## YOUR TASK
Lines in the following data that contain the string "bhwjd" are to be counted. Report only their number.

(Stored data)
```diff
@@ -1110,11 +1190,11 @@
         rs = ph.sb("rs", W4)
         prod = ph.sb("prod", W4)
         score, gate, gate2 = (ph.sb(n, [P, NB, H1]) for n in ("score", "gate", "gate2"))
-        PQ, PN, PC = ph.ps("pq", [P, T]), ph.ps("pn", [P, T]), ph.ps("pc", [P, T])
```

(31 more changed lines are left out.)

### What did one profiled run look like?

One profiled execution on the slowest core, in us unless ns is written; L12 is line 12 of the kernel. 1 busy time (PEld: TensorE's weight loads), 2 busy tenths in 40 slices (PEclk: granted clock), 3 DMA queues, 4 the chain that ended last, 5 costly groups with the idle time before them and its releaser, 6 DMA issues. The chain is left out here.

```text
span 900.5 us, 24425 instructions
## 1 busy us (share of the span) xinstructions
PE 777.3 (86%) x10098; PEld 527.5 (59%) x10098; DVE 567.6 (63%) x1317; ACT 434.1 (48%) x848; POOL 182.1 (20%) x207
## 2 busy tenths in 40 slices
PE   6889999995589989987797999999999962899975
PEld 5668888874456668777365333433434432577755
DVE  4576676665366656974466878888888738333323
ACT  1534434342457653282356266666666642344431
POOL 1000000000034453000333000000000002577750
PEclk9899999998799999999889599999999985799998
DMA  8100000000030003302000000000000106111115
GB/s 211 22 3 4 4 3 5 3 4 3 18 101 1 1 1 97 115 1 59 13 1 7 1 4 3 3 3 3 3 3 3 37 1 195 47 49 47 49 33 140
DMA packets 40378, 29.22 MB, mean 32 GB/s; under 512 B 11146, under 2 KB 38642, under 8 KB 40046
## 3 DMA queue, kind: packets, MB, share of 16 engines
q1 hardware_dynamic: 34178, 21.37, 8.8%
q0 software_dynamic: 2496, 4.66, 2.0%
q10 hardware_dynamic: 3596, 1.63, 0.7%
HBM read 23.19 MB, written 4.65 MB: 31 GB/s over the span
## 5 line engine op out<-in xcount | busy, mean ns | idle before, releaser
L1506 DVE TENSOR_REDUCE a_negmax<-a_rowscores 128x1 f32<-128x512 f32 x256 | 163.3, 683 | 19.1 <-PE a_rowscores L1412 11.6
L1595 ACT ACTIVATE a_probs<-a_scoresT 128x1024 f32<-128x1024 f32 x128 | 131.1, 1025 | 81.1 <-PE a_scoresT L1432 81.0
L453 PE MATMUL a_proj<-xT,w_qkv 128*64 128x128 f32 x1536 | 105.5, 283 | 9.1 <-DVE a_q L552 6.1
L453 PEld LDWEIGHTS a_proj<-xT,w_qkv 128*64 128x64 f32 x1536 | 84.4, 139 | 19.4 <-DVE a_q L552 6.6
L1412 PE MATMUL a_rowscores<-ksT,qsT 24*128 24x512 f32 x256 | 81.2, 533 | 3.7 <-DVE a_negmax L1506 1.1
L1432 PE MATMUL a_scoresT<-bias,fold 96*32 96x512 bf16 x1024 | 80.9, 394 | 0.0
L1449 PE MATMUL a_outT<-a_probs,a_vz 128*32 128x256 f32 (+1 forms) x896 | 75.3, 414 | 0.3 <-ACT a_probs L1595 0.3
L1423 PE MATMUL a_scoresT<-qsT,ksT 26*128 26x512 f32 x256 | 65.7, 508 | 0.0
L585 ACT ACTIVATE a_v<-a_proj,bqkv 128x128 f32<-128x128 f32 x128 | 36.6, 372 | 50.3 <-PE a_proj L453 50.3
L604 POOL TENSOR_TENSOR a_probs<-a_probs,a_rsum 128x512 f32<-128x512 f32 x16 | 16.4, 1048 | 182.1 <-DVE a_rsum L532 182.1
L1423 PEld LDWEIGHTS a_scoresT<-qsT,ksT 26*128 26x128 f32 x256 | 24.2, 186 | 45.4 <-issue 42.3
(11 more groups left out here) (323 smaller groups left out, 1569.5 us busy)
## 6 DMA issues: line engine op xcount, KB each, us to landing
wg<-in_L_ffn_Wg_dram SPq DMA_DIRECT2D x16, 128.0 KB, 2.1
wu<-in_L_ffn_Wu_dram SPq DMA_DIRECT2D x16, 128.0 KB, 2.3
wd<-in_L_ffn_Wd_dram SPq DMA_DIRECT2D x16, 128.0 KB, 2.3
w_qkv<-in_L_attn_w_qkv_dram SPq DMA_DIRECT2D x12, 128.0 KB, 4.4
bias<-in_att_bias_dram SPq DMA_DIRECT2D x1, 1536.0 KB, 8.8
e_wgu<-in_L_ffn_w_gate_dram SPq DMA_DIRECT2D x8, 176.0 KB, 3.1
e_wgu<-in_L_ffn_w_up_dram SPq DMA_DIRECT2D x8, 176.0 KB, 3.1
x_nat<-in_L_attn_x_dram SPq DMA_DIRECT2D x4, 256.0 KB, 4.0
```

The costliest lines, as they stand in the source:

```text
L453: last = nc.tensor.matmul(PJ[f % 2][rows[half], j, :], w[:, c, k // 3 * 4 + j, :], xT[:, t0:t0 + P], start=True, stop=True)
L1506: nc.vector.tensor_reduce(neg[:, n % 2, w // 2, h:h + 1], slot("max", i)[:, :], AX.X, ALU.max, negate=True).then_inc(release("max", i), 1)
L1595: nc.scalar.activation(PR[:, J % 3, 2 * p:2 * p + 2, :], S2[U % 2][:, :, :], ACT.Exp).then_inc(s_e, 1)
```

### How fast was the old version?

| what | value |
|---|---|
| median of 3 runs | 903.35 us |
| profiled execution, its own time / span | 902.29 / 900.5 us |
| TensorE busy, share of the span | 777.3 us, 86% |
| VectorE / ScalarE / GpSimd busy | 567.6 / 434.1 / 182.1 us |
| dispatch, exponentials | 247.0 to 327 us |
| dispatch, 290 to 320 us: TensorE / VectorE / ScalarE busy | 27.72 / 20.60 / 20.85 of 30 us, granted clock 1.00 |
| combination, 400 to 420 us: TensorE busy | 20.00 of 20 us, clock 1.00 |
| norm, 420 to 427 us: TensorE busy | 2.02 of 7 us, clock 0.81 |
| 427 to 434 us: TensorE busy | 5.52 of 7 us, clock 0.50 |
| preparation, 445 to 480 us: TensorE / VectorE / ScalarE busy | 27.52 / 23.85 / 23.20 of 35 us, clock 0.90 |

* * *

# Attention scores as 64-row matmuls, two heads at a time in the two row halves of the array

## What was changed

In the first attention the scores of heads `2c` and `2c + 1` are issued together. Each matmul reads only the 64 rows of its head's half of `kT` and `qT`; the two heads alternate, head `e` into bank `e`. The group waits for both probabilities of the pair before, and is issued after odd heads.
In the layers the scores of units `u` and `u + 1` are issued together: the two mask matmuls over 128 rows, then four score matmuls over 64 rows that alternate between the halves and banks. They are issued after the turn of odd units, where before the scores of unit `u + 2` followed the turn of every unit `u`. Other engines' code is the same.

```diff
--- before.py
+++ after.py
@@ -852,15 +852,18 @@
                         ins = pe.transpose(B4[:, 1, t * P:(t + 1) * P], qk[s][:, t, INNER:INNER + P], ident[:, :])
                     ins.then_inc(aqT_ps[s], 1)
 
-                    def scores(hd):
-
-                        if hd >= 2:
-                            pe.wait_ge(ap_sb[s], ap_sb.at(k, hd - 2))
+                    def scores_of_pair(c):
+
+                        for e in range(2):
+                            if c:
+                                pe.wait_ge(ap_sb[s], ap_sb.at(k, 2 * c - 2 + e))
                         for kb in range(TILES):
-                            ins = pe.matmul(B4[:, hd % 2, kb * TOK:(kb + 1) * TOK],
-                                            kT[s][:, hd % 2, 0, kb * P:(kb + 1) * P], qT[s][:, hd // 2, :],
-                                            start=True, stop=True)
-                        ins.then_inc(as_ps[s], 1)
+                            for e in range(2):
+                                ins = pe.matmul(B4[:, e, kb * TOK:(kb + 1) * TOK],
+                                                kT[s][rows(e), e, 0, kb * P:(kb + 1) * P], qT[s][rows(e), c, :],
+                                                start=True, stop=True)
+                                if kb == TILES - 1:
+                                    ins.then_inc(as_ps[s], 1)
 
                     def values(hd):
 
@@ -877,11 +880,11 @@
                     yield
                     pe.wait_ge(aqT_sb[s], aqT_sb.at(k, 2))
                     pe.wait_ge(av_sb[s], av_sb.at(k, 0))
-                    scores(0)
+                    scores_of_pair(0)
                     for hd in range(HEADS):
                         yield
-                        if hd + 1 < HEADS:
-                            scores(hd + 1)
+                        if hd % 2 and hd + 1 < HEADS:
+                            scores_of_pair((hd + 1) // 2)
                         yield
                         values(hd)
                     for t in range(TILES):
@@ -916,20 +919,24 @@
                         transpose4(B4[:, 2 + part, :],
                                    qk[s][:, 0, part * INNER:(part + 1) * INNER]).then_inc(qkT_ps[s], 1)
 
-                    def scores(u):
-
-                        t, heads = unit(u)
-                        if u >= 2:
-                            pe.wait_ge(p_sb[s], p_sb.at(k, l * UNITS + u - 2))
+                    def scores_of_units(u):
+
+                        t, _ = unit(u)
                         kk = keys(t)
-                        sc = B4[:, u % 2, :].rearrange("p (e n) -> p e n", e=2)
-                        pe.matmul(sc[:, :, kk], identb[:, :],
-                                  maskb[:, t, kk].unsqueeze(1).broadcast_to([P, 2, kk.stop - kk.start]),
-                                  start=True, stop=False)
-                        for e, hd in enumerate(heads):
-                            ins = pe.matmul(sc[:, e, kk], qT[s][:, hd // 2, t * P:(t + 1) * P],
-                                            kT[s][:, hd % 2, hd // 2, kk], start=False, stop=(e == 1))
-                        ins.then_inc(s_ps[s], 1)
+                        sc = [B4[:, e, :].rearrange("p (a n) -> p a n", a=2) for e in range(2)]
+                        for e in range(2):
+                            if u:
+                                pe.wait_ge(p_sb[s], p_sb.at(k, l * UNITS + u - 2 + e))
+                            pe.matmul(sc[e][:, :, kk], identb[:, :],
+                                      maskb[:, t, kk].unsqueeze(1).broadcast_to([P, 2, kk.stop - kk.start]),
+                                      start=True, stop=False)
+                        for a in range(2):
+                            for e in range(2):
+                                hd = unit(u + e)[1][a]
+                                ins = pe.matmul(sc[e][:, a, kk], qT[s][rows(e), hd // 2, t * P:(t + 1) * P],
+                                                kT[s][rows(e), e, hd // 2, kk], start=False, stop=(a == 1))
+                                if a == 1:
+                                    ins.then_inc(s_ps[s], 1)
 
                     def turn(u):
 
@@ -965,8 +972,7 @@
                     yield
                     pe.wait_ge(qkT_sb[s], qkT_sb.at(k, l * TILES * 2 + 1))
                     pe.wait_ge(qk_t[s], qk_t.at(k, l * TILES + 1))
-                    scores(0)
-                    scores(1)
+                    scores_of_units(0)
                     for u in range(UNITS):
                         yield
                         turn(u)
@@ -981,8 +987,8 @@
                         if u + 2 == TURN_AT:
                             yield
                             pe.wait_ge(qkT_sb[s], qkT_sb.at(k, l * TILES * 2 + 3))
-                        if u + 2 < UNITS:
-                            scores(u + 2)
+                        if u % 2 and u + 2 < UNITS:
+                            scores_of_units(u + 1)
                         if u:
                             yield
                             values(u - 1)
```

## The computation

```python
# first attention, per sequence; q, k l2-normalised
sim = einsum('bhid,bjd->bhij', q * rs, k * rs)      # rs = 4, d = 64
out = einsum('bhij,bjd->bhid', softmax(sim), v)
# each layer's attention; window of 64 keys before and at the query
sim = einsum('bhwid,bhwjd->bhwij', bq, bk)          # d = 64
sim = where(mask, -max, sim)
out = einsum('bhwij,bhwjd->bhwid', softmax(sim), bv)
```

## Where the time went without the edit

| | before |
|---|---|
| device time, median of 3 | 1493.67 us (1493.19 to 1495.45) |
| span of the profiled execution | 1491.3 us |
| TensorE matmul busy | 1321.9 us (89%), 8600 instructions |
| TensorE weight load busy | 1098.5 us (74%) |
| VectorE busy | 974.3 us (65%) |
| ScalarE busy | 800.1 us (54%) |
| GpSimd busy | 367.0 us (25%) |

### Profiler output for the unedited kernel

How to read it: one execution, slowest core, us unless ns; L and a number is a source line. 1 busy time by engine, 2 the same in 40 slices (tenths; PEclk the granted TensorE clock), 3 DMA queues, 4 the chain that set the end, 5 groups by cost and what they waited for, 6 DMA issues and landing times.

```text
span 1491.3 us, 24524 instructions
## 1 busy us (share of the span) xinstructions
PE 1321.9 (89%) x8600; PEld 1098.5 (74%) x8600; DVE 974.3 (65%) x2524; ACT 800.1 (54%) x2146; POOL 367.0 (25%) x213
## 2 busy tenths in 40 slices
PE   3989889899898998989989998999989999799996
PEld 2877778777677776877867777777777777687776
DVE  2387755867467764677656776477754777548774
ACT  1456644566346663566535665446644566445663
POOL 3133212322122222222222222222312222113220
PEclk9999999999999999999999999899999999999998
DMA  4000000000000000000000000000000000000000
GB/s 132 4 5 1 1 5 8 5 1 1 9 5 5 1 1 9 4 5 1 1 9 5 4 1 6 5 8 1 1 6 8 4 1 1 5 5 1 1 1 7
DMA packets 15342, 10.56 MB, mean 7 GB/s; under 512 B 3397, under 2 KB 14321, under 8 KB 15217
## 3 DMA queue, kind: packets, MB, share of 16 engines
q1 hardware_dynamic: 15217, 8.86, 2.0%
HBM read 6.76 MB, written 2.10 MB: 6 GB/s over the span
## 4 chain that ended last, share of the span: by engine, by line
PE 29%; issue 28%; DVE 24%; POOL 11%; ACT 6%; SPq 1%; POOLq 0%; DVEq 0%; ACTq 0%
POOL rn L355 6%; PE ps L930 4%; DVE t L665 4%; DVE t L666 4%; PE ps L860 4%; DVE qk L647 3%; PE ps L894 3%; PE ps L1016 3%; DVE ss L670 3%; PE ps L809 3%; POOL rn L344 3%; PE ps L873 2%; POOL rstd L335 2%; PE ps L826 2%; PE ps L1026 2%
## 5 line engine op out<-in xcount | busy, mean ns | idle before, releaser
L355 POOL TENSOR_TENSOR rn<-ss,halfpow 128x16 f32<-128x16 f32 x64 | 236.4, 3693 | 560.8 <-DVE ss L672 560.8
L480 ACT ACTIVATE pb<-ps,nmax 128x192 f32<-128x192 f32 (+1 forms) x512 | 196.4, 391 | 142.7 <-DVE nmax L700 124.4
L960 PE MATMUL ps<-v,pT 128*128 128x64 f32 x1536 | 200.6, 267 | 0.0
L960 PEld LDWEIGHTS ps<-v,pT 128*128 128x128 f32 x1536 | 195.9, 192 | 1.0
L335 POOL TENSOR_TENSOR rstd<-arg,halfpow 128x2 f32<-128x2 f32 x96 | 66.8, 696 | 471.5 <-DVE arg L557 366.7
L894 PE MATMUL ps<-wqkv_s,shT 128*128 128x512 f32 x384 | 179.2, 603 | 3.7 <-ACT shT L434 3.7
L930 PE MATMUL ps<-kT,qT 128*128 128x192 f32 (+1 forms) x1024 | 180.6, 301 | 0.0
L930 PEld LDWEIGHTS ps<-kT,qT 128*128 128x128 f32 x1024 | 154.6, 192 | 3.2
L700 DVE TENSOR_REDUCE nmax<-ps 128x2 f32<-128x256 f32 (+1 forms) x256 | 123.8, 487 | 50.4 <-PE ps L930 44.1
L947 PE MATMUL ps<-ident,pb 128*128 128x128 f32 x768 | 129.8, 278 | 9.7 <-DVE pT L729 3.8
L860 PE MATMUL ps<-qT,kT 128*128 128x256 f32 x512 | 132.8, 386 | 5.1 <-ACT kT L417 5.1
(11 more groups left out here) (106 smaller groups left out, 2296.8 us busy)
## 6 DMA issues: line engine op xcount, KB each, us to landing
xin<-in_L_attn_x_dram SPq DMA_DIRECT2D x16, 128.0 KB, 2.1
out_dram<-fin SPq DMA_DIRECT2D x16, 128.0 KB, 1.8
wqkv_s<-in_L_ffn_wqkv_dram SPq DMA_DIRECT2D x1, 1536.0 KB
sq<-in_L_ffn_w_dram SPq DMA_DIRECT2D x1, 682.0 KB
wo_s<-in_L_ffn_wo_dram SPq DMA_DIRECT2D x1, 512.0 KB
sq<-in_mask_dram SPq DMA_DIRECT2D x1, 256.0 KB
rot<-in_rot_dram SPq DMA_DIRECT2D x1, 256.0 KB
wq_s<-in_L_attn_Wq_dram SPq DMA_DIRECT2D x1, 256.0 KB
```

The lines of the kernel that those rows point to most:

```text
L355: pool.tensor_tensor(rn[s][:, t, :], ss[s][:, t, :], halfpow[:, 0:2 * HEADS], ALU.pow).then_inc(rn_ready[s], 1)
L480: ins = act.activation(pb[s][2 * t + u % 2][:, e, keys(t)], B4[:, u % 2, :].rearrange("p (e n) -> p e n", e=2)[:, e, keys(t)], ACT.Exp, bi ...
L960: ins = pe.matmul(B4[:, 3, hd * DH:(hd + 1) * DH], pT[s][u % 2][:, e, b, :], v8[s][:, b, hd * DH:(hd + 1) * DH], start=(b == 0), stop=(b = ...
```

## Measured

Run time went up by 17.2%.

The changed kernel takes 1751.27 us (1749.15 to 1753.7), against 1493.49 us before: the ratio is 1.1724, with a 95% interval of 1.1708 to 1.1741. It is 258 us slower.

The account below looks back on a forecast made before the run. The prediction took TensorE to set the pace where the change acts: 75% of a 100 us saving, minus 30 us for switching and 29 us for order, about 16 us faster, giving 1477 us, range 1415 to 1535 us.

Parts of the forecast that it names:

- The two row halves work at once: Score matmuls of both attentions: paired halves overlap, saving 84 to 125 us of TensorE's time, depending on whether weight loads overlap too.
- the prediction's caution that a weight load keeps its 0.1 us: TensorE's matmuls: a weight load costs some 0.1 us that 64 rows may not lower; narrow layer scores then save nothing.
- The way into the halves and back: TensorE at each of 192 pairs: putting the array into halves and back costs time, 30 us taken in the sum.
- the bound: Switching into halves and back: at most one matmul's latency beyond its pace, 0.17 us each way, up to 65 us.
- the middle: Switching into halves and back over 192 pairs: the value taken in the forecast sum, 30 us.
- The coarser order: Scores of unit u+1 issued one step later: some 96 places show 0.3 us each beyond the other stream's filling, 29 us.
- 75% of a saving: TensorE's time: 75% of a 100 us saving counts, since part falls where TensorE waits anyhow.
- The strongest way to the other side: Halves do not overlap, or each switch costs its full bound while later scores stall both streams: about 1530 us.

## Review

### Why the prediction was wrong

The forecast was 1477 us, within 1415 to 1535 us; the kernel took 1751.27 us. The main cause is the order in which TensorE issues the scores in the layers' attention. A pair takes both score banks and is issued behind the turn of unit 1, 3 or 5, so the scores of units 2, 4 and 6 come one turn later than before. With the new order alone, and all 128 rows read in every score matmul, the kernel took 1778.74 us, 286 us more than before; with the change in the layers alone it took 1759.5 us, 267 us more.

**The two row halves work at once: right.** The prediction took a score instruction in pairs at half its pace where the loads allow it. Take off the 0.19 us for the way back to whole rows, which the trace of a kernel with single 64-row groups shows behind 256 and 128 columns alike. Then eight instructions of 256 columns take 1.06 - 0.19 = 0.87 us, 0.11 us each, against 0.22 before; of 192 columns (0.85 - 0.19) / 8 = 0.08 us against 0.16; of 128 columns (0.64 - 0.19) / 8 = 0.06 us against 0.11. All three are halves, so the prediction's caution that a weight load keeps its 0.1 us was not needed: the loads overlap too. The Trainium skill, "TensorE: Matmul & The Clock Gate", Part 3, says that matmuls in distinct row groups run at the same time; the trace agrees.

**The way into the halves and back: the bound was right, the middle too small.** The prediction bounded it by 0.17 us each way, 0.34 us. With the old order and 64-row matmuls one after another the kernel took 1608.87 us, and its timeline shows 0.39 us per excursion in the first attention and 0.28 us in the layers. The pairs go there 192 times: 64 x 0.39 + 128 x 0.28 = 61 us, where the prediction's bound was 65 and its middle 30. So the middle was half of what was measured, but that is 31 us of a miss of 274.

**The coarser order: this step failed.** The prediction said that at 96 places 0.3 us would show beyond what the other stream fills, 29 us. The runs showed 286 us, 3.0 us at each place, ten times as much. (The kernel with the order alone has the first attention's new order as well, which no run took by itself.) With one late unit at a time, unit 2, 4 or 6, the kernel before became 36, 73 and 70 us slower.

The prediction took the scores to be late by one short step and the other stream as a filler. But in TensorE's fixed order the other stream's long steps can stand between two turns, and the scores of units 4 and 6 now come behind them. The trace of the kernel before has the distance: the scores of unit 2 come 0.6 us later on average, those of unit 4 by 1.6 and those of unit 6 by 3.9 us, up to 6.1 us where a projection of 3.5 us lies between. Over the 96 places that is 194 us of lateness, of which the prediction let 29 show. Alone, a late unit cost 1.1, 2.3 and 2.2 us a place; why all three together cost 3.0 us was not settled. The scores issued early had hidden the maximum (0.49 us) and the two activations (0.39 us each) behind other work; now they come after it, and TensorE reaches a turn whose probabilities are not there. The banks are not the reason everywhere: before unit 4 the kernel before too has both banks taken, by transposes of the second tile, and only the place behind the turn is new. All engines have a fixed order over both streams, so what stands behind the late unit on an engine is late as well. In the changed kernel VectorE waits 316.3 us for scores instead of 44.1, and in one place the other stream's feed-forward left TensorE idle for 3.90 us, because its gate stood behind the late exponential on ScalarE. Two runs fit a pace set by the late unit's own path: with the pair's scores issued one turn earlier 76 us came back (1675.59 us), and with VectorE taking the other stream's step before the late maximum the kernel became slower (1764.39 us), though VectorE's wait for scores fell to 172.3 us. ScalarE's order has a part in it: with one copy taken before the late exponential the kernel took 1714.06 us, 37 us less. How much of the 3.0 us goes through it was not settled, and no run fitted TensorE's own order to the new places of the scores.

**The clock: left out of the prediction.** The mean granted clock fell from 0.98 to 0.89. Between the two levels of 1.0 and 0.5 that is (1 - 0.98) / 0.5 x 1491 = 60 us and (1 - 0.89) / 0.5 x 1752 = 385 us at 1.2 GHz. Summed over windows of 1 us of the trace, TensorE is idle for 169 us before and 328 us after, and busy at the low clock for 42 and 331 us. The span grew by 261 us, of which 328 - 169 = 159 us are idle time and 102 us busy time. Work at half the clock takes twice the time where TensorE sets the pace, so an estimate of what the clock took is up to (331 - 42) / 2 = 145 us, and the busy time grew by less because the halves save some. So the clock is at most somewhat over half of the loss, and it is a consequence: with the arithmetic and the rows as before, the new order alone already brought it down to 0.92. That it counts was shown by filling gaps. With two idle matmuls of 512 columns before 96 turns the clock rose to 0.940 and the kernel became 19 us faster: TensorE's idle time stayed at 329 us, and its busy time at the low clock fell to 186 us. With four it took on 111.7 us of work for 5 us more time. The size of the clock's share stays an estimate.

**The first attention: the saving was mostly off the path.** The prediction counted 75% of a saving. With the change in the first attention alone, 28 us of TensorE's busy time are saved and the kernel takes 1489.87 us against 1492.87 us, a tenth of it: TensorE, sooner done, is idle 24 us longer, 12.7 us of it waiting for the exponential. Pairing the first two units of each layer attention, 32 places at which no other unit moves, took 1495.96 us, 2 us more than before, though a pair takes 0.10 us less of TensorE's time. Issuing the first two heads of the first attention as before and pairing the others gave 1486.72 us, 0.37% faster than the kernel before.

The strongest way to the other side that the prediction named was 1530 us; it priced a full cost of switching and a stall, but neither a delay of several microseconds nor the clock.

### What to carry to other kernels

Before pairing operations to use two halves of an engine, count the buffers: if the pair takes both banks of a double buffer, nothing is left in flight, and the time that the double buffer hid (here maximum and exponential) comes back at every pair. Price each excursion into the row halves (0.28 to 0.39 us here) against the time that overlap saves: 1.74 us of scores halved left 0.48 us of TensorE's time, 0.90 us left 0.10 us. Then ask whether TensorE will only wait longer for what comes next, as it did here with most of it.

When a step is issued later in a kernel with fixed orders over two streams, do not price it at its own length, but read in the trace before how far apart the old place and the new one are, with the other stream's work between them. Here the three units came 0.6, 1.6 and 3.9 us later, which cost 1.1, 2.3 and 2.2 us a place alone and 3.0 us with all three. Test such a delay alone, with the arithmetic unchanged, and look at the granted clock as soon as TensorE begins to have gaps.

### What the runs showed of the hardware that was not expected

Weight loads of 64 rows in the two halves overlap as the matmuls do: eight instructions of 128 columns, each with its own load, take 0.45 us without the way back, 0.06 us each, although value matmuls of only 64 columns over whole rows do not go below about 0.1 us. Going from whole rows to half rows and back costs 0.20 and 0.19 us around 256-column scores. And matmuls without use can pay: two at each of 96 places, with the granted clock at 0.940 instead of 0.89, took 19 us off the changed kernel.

## TASK ANSWER
2